Гертруда налила ему вина. Она держала бутылку обеими руками, но все равно плеснула себе на платье.
Тим не мог устоять перед полным бокалом. Он выпил и подумал: «Просто посижу спокойно минутку-другую, а потом уйду». Он немного отодвинулся вместе со стулом от стола и смотрел на пол, разглядывая рисунок досок. Разные чувства переполняли его: робости, униженности, гордости, печали, одиночества, но с оттенком достоинства.
Гертруда порывалась что-то сказать, но никак не могла решиться. Дважды он слышал, как она уже было набрала воздуху. Наконец она проговорила:
— Тим… дорогой…
— Ох, не трудитесь, — прервал ее Тим. — Я всего-навсего люблю вас. Это не имеет значения. Пожалуйста, не считайте, что должны что-то сказать по этому поводу. Сейчас я уйду. Почему мне нельзя любить вас? Это просто факт. В мире от этого ничего не меняется. Безобидная вещь. Ничего не значащая.
Стул Гертруды снова скрипнул. Тим, думая, что она уходит, хотел встать.
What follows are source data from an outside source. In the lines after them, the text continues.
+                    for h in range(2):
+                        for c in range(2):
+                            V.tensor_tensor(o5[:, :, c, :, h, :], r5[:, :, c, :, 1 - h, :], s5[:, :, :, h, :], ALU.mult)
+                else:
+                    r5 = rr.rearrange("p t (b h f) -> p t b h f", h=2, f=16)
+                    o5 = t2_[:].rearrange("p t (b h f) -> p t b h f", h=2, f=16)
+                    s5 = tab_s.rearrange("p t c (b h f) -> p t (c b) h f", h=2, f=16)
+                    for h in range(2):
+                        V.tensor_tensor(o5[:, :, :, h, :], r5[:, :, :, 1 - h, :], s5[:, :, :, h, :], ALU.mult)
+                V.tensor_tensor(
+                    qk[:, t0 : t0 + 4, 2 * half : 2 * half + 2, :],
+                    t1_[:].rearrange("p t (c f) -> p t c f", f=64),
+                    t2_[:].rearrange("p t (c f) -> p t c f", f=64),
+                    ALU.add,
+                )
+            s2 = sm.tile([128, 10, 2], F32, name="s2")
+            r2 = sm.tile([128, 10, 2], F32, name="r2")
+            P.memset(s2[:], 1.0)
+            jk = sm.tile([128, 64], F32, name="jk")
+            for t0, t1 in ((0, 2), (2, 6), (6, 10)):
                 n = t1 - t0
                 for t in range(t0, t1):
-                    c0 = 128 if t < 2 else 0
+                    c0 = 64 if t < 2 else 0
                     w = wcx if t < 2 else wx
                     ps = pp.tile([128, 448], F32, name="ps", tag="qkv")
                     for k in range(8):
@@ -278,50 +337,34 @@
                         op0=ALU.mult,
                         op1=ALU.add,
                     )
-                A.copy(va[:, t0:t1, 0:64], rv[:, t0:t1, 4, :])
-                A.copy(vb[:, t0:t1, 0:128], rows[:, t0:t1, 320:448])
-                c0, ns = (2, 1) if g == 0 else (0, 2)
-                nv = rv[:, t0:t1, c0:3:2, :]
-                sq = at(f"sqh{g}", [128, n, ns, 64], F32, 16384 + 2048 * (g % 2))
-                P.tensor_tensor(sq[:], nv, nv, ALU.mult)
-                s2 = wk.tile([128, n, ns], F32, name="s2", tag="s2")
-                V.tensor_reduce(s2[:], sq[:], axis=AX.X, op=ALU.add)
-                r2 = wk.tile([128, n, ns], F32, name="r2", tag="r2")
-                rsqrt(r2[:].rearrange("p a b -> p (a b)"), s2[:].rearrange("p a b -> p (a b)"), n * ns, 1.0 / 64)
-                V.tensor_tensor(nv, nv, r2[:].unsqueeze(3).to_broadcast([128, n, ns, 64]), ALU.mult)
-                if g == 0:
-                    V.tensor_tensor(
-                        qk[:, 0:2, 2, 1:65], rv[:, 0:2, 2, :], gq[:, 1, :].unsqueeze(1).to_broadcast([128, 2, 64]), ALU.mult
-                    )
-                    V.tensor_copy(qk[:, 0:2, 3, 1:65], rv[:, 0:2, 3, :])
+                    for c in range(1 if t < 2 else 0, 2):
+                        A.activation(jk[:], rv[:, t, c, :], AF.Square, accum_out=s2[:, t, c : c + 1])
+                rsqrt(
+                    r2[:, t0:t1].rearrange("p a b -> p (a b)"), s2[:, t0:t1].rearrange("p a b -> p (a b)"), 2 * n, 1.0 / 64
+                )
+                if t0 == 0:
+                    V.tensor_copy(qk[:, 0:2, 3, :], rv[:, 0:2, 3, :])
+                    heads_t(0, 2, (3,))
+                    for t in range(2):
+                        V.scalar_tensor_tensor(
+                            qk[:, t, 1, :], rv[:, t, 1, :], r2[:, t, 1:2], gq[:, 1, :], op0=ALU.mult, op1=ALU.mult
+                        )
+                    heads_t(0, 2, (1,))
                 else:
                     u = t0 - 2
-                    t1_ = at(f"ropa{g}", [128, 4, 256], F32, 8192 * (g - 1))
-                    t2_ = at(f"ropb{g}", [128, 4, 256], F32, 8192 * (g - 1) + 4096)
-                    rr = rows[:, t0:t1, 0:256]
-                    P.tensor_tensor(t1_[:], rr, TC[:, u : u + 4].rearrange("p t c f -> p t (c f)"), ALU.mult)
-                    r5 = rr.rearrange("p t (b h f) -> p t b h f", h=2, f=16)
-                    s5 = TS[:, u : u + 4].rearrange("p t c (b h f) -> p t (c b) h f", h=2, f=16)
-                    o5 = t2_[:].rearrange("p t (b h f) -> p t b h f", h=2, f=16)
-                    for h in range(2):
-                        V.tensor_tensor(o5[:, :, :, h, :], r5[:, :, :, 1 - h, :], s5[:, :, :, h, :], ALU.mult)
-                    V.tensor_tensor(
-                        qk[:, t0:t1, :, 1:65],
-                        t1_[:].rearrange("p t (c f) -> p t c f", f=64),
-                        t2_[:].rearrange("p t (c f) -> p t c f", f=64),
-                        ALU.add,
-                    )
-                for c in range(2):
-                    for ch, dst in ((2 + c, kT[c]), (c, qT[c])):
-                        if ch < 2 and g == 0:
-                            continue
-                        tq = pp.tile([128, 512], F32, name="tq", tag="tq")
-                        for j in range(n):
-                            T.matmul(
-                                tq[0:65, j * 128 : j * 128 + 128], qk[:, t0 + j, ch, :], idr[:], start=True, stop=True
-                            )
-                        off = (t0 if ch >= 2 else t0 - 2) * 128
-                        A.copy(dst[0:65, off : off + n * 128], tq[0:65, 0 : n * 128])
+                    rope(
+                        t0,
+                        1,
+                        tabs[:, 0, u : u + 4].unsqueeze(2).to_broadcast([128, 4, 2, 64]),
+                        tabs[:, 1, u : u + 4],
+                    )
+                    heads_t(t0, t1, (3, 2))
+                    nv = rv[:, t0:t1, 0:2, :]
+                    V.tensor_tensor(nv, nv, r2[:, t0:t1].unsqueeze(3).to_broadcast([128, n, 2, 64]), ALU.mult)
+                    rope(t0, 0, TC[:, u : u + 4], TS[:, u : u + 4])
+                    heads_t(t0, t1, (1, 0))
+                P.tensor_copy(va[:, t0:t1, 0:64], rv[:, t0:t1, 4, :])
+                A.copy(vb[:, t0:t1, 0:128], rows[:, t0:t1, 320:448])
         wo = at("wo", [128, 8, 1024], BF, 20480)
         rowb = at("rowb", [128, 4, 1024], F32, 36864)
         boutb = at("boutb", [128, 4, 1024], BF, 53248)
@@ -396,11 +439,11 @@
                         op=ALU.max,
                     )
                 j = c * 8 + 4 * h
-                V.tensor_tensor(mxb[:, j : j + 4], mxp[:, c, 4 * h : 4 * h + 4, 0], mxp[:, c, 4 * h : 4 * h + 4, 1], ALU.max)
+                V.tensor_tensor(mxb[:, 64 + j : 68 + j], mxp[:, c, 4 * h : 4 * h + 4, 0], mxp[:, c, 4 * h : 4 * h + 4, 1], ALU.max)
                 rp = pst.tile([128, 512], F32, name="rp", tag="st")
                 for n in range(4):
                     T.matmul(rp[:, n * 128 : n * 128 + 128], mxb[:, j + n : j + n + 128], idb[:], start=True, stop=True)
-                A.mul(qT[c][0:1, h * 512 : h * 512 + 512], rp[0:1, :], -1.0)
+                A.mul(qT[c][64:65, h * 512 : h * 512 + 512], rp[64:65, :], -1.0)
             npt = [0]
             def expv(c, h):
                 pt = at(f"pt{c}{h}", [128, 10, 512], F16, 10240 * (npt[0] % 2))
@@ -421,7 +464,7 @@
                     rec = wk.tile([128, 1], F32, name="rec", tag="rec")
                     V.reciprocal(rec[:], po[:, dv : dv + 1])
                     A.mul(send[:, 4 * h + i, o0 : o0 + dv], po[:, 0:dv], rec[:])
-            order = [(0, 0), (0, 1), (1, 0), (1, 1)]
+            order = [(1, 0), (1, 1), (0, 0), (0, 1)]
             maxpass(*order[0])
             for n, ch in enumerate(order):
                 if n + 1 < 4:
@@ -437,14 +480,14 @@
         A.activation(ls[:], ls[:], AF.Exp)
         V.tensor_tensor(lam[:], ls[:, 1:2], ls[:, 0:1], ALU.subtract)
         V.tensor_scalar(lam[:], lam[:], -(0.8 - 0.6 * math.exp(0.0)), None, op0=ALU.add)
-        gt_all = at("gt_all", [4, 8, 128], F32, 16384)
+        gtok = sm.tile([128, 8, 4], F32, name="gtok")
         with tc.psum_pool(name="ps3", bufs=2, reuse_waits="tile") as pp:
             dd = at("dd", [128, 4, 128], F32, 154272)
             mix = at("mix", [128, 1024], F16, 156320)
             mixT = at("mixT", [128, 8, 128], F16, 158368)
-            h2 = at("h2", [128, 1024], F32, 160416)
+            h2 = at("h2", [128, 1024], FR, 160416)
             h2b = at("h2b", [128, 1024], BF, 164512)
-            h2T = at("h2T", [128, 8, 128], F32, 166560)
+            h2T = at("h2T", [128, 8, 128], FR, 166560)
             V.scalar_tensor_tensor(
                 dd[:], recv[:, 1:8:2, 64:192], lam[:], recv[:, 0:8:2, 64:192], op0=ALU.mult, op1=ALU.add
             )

Но увидел, что она обходит стол, направляясь к нему, и снова сел.
Гертруда взяла другой стул и поставила рядом с Тимом, так что теперь они сидели, и довольно неудобно, бок о бок.
— В чем дело? — небрежно, почти грубо спросил Тим.
Это на грани, говорила себе Гертруда, она даже переступила ее. Села рядом, вплотную. Что делать, такой момент, она вынуждена, и насколько все сосредоточилось здесь, в нем? Все, что необходимо, здесь, снаружи ничего не осталось, и ей нужно действовать, сделать что-то. Прикоснуться к нему, но как? Голова кружится, руки-ноги не слушаются, будто ее разобрали по частям и потом собрали неправильно. Не глядя на Тима, она чуть повернулась к нему и непринужденным жестом положила руку на стол.
Тим схватил ее руку и стал целовать. Робко, нежно, почтительно, блаженно, жадно, будто ел священную манну.
— Люблю, — сказал он.
— Наверное, и я люблю тебя.
Тим поднял ее руку к глазам. Снова возникло ощущение невероятной испепеляющей вспышки света. Он опустил ее руку на стол и немного отодвинулся вместе со стулом. Тяжело дыша, рванул ворот рубашки. Сказал:
— Гертруда, вы имеете в виду не то, что я. Вы не поняли. Ничего не случилось. Все в порядке. Вы выпили, я выпил. Находиться здесь вам стоило немалого нервного напряжения. Пожелаем сейчас друг другу покойной ночи. А завтра просто помашем рукой на прощание. Мы были хорошими товарищами, как вы сказали. Я вам очень благодарен. Так не позволяйте моему глупому объяснению все испортить. Да, я люблю вас, простите, что повторяю это. Но вы не обязаны что-то отвечать, проявлять любезность.
— Это не любезность, глупый, — сказала Гертруда. — Но вероятно, ты прав, и нам следует распрощаться, и отправиться спать, и… протрезвиться, и…
Но они продолжали сидеть, в восторге, в ужасе, учащенно дыша, не двигаясь, словно прикованные. Лица страшно серьезные, как у людей, ожидающих известия о том, что казнь совершилась. И в то же время казалось, что оба что-то лихорадочно обдумывают. Тим налил себе еще. Развернул стул параллельно столу и смотрел на профиль Гертруды.